_GIVEN RECORDS:_
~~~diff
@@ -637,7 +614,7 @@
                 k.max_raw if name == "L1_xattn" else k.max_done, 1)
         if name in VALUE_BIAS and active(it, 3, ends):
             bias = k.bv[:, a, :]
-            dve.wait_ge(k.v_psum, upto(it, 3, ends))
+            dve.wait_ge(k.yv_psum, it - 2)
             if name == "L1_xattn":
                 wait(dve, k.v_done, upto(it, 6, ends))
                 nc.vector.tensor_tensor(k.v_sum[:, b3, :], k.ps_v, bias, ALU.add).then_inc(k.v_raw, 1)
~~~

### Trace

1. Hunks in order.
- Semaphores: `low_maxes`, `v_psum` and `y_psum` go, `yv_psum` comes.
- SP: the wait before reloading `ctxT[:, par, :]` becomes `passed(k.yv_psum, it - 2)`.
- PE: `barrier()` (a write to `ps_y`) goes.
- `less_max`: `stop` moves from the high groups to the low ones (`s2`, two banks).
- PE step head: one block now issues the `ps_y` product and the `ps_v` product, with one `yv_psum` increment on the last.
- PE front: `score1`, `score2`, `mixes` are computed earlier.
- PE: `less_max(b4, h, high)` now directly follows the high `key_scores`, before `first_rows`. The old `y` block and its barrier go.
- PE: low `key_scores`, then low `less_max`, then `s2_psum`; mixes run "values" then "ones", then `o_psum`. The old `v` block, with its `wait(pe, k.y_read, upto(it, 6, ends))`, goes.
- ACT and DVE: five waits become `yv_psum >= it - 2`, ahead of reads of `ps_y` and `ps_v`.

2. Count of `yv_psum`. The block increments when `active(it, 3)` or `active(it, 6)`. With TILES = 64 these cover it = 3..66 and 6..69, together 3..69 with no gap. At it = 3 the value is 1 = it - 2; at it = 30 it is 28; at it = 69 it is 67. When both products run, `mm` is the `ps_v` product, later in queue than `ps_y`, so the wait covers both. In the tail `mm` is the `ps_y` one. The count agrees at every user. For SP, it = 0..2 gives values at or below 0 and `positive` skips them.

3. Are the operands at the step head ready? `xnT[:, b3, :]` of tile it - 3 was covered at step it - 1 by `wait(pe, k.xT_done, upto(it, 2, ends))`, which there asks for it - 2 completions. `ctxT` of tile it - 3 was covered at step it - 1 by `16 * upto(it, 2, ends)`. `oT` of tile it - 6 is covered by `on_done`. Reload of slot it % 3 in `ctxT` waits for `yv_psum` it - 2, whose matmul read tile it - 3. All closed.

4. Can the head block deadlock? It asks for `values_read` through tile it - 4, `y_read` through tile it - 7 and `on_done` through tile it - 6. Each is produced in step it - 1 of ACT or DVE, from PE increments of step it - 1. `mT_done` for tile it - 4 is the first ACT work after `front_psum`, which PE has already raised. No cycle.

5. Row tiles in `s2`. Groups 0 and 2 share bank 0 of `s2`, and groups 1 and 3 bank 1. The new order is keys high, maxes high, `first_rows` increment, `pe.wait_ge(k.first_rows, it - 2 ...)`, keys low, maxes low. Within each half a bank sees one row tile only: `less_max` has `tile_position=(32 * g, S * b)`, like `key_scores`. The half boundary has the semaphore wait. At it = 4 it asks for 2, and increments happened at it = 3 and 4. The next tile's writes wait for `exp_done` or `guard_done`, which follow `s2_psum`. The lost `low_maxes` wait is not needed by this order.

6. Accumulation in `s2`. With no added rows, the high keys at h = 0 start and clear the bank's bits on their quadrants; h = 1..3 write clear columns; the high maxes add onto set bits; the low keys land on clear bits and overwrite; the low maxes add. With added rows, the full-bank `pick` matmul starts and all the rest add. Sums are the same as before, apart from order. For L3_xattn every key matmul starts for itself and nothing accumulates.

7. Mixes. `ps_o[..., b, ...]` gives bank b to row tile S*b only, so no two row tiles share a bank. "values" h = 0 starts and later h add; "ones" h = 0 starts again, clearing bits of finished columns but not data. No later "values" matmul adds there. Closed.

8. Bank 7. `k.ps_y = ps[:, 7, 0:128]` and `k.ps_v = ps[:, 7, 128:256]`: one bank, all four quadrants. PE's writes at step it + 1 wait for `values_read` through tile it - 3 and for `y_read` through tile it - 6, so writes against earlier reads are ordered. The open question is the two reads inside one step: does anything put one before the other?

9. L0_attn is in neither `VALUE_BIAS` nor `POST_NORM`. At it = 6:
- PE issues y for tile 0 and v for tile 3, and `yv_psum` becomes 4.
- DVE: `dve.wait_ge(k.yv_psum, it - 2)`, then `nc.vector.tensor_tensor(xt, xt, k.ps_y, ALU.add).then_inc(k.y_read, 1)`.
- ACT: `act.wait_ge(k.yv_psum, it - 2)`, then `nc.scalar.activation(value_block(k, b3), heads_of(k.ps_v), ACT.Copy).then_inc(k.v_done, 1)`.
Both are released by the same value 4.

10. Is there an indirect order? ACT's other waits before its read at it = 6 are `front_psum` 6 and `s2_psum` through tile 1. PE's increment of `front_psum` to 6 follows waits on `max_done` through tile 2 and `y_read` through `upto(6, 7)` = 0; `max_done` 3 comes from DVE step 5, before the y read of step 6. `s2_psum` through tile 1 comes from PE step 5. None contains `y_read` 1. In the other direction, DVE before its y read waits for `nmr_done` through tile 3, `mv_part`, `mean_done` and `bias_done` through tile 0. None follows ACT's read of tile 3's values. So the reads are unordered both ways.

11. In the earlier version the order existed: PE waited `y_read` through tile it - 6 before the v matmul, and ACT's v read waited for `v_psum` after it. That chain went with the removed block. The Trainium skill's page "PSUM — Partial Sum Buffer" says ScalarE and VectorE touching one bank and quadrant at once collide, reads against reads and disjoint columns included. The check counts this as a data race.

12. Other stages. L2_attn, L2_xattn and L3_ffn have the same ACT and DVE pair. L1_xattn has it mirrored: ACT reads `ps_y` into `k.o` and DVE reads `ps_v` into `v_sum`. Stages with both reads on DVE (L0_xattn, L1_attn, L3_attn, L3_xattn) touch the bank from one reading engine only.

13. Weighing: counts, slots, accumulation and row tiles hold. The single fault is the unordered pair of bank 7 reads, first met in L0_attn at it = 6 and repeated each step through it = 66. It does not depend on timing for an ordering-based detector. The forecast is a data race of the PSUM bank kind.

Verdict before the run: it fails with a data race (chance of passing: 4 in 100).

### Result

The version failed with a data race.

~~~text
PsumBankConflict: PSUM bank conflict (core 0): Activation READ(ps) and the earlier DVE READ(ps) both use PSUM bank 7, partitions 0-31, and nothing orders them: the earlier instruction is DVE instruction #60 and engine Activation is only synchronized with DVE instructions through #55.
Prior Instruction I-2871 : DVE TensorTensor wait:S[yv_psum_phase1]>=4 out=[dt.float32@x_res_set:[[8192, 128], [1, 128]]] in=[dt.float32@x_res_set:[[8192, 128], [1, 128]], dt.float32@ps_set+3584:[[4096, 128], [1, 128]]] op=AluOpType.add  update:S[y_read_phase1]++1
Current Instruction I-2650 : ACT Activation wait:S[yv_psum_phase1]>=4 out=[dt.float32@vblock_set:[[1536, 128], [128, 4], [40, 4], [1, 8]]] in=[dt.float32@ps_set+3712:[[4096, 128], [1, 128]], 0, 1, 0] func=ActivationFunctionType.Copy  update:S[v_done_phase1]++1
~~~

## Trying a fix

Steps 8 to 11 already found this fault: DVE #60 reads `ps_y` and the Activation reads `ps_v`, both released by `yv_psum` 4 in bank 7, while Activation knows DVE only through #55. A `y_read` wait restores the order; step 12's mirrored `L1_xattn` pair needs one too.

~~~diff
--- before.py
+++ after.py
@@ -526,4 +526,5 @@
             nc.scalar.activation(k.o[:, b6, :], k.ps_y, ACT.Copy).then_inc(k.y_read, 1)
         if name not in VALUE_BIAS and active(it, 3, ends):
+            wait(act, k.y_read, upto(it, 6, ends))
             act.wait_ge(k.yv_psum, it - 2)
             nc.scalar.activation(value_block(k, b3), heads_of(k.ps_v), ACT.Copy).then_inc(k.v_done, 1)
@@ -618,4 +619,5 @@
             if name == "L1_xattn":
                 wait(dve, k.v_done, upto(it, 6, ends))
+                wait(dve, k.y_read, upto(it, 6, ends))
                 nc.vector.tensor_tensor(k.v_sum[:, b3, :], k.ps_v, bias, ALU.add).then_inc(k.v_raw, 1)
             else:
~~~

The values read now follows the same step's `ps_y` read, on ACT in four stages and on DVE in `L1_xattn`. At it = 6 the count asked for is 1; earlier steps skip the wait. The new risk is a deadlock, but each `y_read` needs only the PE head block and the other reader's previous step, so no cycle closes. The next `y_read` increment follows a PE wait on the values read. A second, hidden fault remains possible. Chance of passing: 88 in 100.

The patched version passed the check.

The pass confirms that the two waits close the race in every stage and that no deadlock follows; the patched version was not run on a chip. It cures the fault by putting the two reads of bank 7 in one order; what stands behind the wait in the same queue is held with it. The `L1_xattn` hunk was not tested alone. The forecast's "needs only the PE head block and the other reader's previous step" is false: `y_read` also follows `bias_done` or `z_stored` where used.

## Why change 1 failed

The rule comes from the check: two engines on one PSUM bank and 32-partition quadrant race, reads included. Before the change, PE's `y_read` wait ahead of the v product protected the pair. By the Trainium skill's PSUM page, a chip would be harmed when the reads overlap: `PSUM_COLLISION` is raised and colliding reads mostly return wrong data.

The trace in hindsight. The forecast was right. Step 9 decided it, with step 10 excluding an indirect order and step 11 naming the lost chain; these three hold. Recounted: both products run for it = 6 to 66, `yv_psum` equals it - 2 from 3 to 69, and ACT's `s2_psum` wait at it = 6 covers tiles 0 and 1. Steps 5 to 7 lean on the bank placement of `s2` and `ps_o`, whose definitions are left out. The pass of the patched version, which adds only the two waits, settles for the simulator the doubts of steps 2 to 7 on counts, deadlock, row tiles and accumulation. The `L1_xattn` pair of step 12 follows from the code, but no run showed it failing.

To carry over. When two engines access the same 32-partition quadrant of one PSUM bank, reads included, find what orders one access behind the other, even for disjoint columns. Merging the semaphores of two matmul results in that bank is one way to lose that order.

==

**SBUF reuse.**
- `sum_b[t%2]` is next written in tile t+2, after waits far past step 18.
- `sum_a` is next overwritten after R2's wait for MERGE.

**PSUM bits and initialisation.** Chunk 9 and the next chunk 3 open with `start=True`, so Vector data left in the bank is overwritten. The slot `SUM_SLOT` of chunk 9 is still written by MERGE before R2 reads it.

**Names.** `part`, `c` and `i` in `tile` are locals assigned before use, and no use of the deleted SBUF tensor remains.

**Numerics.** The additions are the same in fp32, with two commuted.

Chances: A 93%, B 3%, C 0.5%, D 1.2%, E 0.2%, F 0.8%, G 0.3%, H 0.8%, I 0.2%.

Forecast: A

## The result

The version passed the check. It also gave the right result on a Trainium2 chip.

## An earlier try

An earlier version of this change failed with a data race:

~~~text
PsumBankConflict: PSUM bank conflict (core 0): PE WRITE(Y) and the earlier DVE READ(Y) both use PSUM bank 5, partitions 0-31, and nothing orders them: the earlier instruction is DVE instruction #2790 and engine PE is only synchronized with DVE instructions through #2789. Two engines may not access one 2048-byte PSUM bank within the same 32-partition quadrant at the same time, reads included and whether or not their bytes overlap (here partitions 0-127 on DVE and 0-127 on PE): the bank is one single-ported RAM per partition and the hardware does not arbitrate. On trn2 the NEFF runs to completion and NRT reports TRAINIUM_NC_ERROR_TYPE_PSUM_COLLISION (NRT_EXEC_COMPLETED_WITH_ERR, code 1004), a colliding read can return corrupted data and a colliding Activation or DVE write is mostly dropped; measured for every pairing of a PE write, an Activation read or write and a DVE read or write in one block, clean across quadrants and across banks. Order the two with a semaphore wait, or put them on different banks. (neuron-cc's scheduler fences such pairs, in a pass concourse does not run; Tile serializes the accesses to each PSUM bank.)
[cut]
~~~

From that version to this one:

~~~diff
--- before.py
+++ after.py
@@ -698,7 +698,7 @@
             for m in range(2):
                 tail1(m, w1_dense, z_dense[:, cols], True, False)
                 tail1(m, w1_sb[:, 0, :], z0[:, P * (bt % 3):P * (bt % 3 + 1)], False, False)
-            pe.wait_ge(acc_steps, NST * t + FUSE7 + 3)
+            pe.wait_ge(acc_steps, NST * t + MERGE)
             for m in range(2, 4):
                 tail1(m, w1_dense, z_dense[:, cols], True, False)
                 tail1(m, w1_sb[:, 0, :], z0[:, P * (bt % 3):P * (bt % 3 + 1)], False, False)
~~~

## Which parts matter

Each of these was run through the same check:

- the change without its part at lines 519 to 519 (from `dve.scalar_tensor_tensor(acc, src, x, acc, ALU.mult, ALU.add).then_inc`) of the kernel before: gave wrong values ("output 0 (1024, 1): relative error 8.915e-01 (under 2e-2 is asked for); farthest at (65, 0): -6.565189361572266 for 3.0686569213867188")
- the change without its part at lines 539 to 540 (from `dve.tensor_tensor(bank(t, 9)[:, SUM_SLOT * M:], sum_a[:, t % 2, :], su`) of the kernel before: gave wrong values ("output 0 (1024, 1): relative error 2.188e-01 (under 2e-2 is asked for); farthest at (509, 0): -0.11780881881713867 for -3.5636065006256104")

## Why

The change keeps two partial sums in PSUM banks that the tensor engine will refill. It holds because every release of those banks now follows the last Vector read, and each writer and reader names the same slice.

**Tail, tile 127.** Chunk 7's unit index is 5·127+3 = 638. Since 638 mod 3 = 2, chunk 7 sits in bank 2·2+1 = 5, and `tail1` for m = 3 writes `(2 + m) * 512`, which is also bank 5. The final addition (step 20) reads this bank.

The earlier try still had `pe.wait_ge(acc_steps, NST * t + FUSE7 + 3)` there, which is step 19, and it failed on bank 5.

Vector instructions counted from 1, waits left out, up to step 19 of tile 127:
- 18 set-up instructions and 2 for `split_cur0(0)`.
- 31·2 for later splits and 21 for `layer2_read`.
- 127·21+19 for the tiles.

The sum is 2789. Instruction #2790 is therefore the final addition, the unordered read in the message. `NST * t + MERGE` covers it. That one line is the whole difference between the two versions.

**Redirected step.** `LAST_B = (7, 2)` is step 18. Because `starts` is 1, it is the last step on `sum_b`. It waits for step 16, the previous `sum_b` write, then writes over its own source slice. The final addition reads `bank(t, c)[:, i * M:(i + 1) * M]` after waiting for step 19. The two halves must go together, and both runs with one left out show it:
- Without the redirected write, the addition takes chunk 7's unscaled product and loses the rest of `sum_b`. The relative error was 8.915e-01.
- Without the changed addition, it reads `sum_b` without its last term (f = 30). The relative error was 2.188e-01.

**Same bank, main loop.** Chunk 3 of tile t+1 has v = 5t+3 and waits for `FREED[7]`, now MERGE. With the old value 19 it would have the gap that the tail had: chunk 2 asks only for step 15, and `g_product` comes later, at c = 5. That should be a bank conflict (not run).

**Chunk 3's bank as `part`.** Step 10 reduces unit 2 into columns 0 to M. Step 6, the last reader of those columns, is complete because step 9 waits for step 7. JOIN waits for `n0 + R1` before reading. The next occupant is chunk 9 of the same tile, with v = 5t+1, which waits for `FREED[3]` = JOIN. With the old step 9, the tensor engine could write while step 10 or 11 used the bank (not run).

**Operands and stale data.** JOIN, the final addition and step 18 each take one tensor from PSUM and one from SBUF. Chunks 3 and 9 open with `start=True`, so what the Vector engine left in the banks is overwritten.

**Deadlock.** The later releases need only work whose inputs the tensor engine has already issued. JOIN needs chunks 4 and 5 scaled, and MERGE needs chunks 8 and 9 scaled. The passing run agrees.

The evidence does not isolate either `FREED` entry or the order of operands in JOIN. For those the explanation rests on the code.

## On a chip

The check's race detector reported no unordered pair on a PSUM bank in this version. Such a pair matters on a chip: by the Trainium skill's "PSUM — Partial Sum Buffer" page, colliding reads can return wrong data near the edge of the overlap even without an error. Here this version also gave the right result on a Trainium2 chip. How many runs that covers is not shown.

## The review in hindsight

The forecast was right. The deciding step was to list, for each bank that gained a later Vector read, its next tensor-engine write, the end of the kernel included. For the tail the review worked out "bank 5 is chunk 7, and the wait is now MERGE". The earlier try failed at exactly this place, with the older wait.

_WHAT TO DO:_ Number of lines with the string "becomes" in the data above: report this figure and nothing more.

_WRITTEN REPLY:_ 2